Data extracts:
● ● ● ● ● ● ●

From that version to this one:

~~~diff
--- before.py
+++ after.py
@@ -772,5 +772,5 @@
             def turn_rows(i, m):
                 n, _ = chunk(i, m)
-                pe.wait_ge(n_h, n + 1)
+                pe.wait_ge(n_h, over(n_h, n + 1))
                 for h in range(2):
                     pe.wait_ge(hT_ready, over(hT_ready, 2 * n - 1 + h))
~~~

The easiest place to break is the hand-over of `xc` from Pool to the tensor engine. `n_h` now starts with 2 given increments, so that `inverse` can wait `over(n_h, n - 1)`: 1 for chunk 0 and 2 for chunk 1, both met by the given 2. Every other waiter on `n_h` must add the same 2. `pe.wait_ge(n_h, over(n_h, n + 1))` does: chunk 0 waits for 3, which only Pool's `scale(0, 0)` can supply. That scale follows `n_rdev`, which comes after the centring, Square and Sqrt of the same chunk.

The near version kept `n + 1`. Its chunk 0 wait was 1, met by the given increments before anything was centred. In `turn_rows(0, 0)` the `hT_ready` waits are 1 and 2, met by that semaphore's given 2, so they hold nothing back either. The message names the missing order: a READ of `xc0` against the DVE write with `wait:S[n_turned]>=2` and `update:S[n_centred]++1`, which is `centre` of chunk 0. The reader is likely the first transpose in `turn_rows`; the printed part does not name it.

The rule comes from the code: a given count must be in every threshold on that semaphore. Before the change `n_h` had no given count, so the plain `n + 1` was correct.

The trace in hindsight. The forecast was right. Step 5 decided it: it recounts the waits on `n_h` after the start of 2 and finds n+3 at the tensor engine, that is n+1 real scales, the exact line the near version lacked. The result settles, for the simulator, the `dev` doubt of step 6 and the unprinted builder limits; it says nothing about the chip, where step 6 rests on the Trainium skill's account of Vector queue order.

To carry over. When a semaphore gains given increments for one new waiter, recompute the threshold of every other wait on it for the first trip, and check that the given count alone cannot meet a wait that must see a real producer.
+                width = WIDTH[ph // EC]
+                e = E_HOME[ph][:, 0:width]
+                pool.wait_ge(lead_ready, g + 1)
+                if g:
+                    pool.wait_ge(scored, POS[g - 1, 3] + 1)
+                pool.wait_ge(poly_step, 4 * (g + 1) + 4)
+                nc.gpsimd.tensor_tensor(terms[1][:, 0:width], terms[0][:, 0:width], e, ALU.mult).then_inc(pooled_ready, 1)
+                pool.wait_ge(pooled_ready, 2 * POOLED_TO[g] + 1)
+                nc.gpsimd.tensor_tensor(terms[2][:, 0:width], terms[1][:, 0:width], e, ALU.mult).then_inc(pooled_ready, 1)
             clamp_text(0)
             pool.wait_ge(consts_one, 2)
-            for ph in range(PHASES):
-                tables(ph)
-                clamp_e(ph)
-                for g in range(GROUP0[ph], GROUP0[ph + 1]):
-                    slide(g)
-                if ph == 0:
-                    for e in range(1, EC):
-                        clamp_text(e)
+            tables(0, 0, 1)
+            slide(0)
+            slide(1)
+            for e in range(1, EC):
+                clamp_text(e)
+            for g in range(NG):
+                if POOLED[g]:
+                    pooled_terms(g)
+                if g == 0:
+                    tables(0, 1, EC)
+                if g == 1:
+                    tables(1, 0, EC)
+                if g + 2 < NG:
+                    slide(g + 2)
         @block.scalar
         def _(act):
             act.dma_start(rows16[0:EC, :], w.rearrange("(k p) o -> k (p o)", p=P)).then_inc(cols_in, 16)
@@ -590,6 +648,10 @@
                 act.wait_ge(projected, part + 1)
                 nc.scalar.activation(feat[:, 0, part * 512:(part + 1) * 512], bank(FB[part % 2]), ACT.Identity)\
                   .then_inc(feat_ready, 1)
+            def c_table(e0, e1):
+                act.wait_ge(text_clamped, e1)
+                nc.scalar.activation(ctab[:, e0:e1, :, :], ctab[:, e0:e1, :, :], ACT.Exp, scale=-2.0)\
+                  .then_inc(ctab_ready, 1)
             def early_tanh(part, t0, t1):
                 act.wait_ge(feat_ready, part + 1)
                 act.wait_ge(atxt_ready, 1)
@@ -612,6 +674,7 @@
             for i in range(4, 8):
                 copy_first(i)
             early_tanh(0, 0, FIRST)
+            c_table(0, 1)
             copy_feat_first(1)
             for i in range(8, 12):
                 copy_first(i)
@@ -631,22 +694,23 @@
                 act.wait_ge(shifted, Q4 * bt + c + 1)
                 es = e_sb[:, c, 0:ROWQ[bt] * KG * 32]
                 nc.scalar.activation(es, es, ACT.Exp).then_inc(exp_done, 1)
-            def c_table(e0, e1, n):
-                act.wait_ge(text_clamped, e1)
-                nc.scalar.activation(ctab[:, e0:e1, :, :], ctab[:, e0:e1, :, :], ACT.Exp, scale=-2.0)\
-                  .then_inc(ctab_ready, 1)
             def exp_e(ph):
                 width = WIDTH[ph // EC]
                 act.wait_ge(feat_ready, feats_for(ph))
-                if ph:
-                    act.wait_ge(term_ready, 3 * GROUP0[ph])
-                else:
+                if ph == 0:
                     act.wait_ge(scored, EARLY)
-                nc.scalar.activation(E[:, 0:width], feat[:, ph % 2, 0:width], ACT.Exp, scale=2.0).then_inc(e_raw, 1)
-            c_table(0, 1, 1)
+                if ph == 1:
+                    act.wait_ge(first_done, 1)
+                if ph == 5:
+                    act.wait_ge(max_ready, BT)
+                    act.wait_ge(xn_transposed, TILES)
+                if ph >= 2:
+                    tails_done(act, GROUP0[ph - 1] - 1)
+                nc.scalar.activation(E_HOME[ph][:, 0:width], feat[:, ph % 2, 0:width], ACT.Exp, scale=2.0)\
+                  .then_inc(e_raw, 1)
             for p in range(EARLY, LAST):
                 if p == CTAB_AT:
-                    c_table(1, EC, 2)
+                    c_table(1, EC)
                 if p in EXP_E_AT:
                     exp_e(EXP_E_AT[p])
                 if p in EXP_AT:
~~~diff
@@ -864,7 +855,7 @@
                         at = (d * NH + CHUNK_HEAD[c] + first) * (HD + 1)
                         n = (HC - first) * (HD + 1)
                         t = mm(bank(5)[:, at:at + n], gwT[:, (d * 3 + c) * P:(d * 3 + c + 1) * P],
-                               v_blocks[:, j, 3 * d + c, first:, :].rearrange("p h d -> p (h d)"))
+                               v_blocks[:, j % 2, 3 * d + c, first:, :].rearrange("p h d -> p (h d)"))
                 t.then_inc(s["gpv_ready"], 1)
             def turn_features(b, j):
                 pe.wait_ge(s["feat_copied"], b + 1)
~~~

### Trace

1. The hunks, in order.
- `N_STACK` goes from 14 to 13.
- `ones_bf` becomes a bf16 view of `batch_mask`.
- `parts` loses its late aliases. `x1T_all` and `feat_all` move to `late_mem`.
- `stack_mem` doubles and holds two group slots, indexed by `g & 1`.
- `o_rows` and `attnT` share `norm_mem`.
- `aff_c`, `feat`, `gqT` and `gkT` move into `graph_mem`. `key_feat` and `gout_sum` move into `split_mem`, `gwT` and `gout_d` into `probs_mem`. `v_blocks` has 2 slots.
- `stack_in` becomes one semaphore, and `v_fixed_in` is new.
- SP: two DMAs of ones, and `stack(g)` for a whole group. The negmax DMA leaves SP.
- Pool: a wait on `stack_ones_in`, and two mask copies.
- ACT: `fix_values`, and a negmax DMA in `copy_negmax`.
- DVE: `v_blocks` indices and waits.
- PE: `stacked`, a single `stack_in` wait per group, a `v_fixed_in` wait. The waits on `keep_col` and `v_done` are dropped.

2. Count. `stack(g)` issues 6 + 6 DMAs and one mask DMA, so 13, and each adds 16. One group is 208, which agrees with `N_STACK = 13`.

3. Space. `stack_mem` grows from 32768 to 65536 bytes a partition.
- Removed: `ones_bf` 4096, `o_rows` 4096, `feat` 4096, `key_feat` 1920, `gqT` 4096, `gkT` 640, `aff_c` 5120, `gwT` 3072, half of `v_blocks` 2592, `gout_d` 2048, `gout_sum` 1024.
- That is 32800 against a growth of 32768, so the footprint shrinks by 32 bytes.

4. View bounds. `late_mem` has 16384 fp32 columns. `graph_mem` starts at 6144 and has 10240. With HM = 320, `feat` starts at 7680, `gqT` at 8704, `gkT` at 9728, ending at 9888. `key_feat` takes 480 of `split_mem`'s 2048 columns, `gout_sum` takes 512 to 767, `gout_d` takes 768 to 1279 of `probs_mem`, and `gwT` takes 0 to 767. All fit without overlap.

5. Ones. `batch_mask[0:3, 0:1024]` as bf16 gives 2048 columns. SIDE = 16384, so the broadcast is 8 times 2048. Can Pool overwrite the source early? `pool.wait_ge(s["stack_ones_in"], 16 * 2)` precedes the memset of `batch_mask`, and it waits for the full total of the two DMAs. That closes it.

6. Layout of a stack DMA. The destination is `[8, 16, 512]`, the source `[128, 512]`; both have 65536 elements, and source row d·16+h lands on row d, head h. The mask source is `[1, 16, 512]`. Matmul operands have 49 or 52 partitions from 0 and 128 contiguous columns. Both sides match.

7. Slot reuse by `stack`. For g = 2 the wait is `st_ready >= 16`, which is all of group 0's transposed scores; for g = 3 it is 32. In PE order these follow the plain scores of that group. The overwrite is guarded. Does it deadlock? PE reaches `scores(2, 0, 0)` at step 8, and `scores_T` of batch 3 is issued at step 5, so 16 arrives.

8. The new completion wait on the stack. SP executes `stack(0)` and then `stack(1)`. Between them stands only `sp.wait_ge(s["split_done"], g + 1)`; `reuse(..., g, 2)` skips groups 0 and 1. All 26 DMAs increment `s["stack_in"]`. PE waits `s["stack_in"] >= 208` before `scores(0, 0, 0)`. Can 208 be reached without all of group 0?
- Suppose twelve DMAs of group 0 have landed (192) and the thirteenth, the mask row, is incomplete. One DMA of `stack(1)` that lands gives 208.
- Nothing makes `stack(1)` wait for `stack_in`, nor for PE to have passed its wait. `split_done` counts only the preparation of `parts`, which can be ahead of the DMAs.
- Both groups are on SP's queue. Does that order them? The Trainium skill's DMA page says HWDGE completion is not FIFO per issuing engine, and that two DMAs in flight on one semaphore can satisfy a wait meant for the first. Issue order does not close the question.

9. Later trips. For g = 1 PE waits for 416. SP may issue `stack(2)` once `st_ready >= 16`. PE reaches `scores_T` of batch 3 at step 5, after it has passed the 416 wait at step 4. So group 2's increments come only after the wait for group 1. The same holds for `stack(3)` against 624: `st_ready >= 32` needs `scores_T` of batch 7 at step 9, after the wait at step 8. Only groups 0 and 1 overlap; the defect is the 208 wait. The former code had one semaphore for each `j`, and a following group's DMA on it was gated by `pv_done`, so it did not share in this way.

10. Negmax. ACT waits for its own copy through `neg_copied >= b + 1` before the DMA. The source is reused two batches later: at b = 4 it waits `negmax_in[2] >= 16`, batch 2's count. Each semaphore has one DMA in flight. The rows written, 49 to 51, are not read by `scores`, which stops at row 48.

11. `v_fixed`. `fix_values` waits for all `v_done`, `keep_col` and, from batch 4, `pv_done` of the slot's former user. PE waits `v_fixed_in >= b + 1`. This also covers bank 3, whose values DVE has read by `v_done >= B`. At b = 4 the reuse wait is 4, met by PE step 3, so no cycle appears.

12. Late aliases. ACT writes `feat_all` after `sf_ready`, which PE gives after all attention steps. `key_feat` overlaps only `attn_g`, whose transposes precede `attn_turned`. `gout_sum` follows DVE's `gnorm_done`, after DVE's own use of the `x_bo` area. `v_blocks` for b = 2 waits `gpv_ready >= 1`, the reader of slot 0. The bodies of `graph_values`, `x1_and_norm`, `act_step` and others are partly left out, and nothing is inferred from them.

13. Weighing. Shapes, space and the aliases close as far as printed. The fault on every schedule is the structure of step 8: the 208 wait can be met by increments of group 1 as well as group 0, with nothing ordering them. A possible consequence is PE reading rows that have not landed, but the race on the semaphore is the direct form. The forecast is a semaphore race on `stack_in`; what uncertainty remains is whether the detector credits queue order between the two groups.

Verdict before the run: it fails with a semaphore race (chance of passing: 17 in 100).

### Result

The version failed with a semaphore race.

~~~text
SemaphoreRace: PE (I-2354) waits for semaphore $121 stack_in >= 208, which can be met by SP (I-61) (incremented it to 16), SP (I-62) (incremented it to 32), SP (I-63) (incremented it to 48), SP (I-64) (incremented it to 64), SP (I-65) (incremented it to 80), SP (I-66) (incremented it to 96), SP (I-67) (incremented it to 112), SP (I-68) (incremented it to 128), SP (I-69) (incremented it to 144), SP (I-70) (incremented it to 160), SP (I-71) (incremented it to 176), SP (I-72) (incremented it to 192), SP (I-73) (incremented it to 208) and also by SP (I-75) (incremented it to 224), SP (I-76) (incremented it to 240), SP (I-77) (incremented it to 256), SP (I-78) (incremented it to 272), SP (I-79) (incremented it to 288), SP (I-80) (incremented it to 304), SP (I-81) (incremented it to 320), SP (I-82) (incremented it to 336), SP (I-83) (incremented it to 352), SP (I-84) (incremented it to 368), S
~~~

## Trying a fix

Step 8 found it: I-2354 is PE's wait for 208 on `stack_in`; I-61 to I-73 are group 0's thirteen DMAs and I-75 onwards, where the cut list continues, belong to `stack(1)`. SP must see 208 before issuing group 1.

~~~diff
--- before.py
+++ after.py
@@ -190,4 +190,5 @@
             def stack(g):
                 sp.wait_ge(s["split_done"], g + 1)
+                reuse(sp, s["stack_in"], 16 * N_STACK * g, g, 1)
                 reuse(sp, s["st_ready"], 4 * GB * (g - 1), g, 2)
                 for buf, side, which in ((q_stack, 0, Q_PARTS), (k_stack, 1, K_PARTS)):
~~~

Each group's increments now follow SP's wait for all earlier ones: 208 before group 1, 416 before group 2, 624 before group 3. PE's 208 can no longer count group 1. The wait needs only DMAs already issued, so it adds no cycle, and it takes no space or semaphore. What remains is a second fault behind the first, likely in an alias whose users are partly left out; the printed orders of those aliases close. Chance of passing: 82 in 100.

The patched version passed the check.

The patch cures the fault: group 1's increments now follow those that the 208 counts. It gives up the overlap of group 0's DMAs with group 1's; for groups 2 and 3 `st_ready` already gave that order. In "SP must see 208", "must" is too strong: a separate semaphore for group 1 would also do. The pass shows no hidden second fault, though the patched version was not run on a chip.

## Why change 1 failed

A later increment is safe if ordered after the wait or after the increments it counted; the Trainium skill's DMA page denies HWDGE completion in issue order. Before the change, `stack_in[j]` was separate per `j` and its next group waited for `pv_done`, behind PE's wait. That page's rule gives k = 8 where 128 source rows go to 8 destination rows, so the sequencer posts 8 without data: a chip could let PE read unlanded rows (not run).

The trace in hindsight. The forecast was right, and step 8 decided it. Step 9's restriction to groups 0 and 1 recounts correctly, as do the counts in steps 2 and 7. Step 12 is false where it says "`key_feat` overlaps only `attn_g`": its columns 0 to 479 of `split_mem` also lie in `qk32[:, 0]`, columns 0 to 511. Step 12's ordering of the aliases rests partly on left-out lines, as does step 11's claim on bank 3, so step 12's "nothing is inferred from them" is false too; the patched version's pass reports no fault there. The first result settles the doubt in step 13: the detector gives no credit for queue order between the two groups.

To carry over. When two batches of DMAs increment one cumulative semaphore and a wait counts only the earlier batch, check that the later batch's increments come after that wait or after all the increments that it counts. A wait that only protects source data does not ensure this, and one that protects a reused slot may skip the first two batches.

● ● ● ● ● ● ●

Problem details: Find all lines in the records that hold the word "becomes". Copy them.

Completed exercise:
- `ones_bf` becomes a bf16 view of `batch_mask`.
- `stack_in` becomes one semaphore, and `v_fixed_in` is new.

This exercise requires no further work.